>>>>

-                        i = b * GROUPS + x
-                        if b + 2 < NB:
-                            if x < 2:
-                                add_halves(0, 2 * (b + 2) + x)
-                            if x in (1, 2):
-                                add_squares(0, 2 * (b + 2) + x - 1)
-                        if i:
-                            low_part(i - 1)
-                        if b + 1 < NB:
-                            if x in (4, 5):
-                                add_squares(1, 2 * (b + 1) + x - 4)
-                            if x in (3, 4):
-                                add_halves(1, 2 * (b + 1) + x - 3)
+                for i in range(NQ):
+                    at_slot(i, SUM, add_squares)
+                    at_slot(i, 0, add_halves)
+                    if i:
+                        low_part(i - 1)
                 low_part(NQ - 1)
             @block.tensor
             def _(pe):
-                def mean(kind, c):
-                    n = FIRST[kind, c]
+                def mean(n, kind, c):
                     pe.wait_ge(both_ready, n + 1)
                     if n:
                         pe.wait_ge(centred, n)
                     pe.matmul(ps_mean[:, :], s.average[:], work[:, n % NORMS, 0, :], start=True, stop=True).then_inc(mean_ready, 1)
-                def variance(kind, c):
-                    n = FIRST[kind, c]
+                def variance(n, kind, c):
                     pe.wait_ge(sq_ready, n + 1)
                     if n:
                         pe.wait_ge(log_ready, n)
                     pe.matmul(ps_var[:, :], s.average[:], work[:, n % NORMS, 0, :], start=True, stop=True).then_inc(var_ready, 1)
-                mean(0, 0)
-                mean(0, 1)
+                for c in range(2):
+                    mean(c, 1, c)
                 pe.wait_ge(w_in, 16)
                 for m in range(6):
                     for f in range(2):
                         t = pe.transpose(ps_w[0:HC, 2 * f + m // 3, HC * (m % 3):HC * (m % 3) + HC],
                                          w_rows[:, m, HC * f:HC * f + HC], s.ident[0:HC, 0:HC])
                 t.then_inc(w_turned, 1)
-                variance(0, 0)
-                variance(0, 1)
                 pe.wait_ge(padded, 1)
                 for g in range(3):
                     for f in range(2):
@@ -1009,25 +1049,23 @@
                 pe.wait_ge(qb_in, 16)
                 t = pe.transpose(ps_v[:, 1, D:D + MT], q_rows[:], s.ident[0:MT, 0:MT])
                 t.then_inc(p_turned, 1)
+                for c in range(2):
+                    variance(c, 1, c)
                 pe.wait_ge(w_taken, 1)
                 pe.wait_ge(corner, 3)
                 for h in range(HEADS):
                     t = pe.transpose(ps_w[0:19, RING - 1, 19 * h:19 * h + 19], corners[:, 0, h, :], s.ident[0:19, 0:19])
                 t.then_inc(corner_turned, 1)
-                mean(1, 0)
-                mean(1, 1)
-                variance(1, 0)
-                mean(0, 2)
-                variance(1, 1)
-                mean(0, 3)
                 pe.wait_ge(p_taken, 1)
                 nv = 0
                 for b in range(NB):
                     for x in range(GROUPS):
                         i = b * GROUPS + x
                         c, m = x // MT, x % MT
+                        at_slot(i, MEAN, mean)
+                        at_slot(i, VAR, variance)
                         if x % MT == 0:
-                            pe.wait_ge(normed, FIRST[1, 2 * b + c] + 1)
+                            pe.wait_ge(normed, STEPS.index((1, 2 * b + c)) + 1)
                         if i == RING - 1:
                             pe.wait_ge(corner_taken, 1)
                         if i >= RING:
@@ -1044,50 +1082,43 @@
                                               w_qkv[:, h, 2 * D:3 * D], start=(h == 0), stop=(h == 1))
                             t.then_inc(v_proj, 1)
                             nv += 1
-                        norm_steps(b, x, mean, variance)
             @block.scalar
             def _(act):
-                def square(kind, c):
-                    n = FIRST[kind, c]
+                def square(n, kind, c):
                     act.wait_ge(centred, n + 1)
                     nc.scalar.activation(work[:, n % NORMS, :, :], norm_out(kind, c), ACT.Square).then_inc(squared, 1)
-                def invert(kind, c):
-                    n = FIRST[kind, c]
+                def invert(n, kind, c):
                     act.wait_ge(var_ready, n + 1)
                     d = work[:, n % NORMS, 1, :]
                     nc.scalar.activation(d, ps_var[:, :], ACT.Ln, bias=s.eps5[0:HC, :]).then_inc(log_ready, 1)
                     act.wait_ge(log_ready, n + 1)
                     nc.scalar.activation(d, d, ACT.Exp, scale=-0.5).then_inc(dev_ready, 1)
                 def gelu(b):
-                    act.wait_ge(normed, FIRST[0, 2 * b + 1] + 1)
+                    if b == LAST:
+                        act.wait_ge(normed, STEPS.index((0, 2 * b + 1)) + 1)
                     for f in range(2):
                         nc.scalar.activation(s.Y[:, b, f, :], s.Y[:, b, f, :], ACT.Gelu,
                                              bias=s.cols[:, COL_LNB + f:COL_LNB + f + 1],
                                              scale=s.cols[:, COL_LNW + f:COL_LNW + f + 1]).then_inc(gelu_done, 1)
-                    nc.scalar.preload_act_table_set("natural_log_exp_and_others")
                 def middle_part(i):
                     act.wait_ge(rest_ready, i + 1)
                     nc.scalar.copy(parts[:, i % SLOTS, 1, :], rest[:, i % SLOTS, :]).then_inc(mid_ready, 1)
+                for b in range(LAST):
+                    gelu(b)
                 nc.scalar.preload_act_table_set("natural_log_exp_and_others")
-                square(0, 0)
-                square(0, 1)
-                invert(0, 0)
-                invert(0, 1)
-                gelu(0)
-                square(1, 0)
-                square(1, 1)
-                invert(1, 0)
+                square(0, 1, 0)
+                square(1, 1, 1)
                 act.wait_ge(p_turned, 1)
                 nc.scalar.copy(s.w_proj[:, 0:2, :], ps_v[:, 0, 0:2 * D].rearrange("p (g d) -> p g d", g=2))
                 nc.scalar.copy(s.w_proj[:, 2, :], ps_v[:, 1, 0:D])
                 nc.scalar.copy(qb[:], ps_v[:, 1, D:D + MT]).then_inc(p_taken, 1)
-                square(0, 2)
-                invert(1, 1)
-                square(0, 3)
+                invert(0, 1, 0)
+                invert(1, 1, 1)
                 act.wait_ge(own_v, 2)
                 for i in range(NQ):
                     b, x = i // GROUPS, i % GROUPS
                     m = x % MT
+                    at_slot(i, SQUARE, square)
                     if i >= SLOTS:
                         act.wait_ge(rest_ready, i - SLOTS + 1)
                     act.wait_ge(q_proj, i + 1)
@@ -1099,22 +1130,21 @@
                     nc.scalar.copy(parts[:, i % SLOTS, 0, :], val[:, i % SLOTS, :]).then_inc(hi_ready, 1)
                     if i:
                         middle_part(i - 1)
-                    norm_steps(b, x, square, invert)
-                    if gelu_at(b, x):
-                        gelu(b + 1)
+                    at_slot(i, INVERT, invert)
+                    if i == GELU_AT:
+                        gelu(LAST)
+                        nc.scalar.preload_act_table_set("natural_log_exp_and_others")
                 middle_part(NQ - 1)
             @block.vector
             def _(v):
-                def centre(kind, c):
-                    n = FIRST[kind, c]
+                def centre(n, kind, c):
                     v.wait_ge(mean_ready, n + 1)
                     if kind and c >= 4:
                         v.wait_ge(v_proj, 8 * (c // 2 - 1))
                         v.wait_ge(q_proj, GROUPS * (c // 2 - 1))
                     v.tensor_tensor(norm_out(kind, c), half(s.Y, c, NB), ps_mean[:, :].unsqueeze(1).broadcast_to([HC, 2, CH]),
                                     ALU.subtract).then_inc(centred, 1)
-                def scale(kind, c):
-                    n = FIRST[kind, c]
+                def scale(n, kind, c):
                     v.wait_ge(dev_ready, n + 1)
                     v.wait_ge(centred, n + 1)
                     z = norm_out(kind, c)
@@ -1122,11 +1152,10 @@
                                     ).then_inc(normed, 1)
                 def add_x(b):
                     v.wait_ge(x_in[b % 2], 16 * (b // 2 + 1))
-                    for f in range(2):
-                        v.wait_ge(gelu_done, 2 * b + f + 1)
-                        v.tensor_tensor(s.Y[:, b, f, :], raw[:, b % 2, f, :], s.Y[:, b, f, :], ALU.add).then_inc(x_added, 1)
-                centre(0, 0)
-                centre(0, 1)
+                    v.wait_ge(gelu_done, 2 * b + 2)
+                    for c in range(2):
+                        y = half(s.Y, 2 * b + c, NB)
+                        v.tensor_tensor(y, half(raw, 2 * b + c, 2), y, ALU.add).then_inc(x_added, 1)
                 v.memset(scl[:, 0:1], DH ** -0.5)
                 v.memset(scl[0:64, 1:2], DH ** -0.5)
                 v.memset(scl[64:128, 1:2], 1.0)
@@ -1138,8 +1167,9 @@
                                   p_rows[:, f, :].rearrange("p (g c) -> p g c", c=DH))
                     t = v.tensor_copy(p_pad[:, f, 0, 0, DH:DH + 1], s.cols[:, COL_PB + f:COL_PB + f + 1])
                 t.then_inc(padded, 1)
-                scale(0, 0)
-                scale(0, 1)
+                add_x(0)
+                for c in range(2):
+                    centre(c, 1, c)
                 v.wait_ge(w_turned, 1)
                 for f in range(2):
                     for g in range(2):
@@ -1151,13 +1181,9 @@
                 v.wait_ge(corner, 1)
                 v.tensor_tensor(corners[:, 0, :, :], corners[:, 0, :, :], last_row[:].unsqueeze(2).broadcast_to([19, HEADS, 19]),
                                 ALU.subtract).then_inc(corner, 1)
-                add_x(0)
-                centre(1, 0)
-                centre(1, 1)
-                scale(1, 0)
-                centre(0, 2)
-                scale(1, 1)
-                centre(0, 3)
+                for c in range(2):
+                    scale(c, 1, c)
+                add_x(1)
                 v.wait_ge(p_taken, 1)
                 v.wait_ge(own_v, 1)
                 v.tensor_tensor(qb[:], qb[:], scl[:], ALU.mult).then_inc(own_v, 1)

<<<<

Tally how many lines in the material above hold the word "RING". Write only that number.

EXERCISE OUTPUT
3